A lesson in scapegoating
The Bangladesh Cricket Board (BCB) came down heavily on two players and their clubs for 'tarnishing the image of Bangladesh cricket'.
Tasnim Hasan and Sujon Mahmud have been banned for 10 years each while their clubs, Lalmatia Club and Fear Fighters Sporting Club, have been scratched from playing in any division of the Dhaka league for their role in the Dhaka Second Division League matches.
Sujon had conceded 92 runs off four balls while playing for Lalmatia against Axiom Cricketers. It seems an atrocious performance but exposed the underlying ills in domestic cricket. But it was also a statistical anomaly that had attracted the attention of the cricketing world and forced the BCB to form a special committee to look into the matter. The special committee found that Fear Fighters' Tasnim had also voluntarily conceded 69 runs in 1.1 overs against Indira Road Krira Chakra the day before the Lalmatia-Axiom game in protest of alleged biased umpiring.
What Sujon did out of frustration at 'biased umpiring' has apparently been proven by BCB's special committee as a 'crime' against the image of the country's cricket. The captains, managers and coaches of both teams have also been handed five-year suspensions. However, umpires Shamsur Rahman and Azizul Bari, who were officiating in both matches, have been banned for six months for their inability to handle the matches properly; that ruling must have brought a sigh of relief to the match officials as they will not miss any cricket next season.
You may have a lot of questions in your mind regarding the justification of the punishments but BCB have apparently solved the recurring bane of alleged biased umpiring through this one harsh judgement on the players and the clubs.
But even if you accept the vague terms of 'tarnishing image' and that BCB just follows their own rules, one question must be asked -- whether the game's governing body in the country was sincere enough to go to the root of the problem or were they only looking for some scapegoats.
BCB's umpires committee have the sole authority to allocate match officials but the clubs have long been raising their voices at the committee's deaf ears about taking action against certain umpires and asking that they not be awarded any matches. The committee was even reluctant to entertain requests about the issue from the Cricket Committee of Dhaka Metropolis (CCDM).
Kazi Yusha Mishu and Sailab Hossain Tutul have been occupying the posts of chairman and member-secretary of the BCB's umpires committee respectively for such a long time that many could not recall when they started, and it seems that their aptitude for the posts is directly proportional to their loyalty towards the powerful.

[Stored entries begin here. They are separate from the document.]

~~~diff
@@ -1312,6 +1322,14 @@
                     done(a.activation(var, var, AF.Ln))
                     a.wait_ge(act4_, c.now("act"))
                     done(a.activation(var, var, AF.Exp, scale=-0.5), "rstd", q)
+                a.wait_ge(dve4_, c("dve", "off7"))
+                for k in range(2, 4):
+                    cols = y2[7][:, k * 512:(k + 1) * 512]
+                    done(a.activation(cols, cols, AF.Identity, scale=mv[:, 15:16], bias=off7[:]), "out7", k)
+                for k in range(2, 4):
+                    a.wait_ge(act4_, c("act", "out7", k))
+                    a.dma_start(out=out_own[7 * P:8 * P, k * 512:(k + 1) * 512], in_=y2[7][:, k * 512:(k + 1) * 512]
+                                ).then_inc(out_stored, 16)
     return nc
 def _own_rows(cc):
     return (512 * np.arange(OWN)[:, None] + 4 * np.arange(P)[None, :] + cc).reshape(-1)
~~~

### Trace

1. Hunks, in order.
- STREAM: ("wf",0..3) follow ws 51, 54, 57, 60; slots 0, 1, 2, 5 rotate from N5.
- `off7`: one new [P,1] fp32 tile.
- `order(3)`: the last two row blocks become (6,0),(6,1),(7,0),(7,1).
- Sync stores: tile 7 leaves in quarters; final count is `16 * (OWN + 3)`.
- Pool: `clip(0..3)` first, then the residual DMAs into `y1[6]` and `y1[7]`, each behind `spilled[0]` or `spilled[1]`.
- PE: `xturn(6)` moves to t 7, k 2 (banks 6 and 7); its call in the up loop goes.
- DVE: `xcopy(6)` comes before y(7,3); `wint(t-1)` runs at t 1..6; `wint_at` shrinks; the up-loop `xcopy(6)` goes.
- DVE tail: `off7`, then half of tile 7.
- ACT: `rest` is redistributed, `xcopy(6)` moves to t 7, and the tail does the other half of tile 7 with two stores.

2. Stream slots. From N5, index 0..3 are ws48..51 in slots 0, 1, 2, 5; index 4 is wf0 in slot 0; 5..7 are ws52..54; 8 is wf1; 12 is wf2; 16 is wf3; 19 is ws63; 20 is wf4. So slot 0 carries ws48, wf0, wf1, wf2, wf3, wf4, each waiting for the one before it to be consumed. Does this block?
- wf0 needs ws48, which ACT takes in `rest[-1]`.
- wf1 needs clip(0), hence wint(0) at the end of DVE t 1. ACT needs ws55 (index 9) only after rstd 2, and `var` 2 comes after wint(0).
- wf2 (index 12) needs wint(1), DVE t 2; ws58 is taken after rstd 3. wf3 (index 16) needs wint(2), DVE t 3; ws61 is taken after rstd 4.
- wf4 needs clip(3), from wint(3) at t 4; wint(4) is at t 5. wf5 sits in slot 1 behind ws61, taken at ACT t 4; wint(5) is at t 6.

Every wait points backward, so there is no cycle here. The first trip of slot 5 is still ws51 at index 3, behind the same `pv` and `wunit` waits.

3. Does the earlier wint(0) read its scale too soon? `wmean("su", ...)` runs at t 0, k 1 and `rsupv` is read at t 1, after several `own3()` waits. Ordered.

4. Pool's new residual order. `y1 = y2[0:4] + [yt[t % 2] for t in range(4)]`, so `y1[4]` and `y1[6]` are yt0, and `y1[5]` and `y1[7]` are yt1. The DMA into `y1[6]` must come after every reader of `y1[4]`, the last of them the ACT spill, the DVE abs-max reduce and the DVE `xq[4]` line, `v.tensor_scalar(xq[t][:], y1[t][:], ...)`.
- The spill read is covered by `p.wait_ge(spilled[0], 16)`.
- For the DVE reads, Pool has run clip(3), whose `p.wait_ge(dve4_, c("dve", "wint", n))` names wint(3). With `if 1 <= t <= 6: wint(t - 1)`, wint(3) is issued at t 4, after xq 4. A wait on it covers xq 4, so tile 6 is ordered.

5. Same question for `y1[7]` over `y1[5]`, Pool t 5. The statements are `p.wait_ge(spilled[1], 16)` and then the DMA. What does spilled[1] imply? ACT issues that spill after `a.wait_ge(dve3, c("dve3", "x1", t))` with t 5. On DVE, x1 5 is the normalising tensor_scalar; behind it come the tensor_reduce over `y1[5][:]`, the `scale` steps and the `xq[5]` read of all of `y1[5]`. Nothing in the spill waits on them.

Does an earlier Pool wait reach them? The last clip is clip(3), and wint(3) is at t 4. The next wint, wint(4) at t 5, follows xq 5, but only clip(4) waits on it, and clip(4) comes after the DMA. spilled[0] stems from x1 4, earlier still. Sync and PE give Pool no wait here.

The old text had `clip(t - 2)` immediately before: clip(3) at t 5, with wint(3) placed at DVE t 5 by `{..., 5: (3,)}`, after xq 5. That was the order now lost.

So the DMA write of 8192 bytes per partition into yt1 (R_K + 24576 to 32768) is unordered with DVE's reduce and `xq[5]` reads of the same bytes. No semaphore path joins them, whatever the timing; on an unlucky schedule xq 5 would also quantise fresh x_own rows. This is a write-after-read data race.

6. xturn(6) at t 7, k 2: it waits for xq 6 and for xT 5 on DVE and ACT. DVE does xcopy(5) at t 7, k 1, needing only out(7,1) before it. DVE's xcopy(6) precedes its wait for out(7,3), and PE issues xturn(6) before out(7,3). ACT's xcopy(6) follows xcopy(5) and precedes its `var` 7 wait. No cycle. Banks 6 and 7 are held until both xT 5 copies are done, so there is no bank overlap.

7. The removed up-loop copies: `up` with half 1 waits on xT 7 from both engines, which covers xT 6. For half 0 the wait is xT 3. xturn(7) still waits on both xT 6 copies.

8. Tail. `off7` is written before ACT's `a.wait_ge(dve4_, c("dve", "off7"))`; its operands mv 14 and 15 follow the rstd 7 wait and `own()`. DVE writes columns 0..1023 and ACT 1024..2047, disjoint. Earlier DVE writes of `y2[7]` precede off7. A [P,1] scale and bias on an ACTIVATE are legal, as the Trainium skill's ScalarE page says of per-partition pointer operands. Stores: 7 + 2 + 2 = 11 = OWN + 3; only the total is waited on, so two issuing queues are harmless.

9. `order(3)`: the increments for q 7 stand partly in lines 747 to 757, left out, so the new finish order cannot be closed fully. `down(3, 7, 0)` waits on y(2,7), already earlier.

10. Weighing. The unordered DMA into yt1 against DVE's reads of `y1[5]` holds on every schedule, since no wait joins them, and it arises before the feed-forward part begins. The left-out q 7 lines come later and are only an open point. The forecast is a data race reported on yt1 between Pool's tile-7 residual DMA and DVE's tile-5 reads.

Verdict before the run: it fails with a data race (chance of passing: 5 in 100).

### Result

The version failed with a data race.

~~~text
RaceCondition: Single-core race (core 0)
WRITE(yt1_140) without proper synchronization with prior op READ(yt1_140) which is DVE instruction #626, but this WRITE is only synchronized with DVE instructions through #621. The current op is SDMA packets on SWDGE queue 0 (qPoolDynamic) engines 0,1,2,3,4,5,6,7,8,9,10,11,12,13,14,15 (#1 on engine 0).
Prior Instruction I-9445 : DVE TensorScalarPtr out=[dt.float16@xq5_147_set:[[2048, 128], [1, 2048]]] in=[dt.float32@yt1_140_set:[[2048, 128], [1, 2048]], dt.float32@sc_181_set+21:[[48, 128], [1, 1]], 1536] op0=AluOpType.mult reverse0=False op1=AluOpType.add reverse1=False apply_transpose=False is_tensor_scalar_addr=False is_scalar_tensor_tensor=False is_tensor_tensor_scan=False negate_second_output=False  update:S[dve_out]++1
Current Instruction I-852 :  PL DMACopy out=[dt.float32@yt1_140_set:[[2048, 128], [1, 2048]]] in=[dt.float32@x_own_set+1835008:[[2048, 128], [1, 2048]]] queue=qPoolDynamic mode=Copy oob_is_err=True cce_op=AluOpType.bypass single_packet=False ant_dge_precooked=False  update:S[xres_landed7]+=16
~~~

Even as biased umpiring has gradually and silently been decaying Bangladesh cricket and there was a need to revamp the committee to solve this perennial problem, BCB has so far showed little urgency to solve it.
We wish that this punishment could solve the evil practice of deciding the fate of a match beyond the boundaries of the playing field where every stakeholders, starting from club officials to umpires, engage in backroom dealings. It is a practice that has been going on for years, especially at the lower levels of domestic cricket and with the full knowledge of the board. But unfortunately, the nature of the punishment hints that the board's wrath was focused on those who, even if wrongfully, tried to portray the true picture of the ills of domestic cricket while failing to address the root of all evils.